Find every line below with the word "outside" in it, and copy each one.
Input for this task START
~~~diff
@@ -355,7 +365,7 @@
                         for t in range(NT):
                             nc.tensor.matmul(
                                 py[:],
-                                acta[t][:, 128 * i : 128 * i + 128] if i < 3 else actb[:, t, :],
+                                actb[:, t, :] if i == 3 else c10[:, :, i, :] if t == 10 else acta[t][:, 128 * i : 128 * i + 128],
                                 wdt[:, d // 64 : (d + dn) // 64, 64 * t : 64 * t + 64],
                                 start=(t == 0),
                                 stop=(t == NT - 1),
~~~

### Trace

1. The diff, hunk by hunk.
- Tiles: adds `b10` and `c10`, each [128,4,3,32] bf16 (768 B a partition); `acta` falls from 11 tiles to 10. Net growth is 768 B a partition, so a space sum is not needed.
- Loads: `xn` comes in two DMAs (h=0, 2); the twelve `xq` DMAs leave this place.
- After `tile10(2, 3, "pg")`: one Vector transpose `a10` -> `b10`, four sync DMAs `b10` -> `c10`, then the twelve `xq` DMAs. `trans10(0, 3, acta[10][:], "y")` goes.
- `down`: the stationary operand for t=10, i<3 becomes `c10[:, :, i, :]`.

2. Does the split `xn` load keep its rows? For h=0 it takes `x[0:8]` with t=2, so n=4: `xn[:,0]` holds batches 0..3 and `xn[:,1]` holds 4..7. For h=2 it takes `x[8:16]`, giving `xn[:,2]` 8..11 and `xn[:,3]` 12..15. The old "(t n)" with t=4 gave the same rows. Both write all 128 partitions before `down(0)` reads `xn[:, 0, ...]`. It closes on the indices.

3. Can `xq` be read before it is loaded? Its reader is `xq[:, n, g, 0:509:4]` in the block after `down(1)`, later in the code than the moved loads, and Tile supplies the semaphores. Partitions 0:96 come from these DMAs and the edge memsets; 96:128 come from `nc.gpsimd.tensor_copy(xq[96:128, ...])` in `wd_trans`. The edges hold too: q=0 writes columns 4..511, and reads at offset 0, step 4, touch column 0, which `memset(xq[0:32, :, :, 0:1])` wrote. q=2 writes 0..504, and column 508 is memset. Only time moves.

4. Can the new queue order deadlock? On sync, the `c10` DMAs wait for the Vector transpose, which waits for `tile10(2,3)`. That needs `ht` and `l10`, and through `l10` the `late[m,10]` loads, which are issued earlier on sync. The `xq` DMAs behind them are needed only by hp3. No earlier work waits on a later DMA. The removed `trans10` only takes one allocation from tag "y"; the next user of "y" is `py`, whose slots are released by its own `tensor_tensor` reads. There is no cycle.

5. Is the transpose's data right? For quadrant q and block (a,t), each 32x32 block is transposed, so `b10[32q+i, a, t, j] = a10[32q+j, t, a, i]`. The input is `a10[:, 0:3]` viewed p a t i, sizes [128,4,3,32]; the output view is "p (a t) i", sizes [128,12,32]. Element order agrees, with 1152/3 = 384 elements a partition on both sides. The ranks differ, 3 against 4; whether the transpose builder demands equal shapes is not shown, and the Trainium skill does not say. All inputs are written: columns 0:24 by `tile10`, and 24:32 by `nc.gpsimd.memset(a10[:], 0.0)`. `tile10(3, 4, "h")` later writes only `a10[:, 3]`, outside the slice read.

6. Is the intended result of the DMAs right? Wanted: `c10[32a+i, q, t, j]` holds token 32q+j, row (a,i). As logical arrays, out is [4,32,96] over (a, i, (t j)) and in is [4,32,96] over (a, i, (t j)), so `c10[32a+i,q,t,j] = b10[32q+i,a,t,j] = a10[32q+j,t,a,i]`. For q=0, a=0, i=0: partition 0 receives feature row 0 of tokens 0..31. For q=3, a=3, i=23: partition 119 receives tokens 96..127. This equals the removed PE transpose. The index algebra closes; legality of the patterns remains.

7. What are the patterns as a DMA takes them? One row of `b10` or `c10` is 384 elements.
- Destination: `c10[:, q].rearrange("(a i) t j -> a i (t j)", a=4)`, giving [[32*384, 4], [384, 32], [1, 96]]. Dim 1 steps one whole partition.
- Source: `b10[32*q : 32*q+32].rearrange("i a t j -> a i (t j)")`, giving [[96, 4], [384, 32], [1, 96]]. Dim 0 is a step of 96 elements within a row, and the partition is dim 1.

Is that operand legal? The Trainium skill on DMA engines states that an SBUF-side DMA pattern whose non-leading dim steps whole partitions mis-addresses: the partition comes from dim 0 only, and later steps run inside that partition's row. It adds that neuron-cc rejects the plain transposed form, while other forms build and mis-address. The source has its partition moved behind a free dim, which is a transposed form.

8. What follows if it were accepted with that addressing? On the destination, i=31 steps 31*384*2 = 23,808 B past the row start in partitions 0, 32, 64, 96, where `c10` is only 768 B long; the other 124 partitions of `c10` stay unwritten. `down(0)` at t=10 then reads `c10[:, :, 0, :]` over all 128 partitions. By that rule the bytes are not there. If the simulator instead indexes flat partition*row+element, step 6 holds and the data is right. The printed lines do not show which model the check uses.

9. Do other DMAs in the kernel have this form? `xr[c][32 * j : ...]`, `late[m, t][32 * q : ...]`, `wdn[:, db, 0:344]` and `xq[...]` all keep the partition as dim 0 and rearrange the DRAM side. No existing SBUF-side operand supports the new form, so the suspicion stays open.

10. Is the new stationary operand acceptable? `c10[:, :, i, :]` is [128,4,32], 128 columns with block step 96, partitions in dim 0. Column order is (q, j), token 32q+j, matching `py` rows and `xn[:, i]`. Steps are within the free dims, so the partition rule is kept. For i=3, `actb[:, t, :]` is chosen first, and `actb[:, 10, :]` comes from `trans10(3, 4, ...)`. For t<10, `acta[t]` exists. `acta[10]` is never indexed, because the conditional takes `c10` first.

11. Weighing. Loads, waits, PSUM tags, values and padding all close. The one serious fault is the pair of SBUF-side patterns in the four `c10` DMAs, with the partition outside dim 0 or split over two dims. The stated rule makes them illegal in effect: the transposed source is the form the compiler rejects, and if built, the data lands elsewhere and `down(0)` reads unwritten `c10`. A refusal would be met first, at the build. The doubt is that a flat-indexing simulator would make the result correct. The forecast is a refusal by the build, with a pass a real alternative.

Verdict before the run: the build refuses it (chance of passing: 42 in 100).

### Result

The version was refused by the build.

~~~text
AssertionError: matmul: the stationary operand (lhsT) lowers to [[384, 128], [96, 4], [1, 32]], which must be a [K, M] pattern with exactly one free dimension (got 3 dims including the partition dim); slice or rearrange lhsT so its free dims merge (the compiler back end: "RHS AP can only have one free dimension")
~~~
Input for this task END
#### Task response
5. Is the transpose's data right? For quadrant q and block (a,t), each 32x32 block is transposed, so `b10[32q+i, a, t, j] = a10[32q+j, t, a, i]`. The input is `a10[:, 0:3]` viewed p a t i, sizes [128,4,3,32]; the output view is "p (a t) i", sizes [128,12,32]. Element order agrees, with 1152/3 = 384 elements a partition on both sides. The ranks differ, 3 against 4; whether the transpose builder demands equal shapes is not shown, and the Trainium skill does not say. All inputs are written: columns 0:24 by `tile10`, and 24:32 by `nc.gpsimd.memset(a10[:], 0.0)`. `tile10(3, 4, "h")` later writes only `a10[:, 3]`, outside the slice read.
11. Weighing. Loads, waits, PSUM tags, values and padding all close. The one serious fault is the pair of SBUF-side patterns in the four `c10` DMAs, with the partition outside dim 0 or split over two dims. The stated rule makes them illegal in effect: the transposed source is the form the compiler rejects, and if built, the data lands elsewhere and `down(0)` reads unwritten `c10`. A refusal would be met first, at the build. The doubt is that a flat-indexing simulator would make the result correct. The forecast is a refusal by the build, with a pass a real alternative.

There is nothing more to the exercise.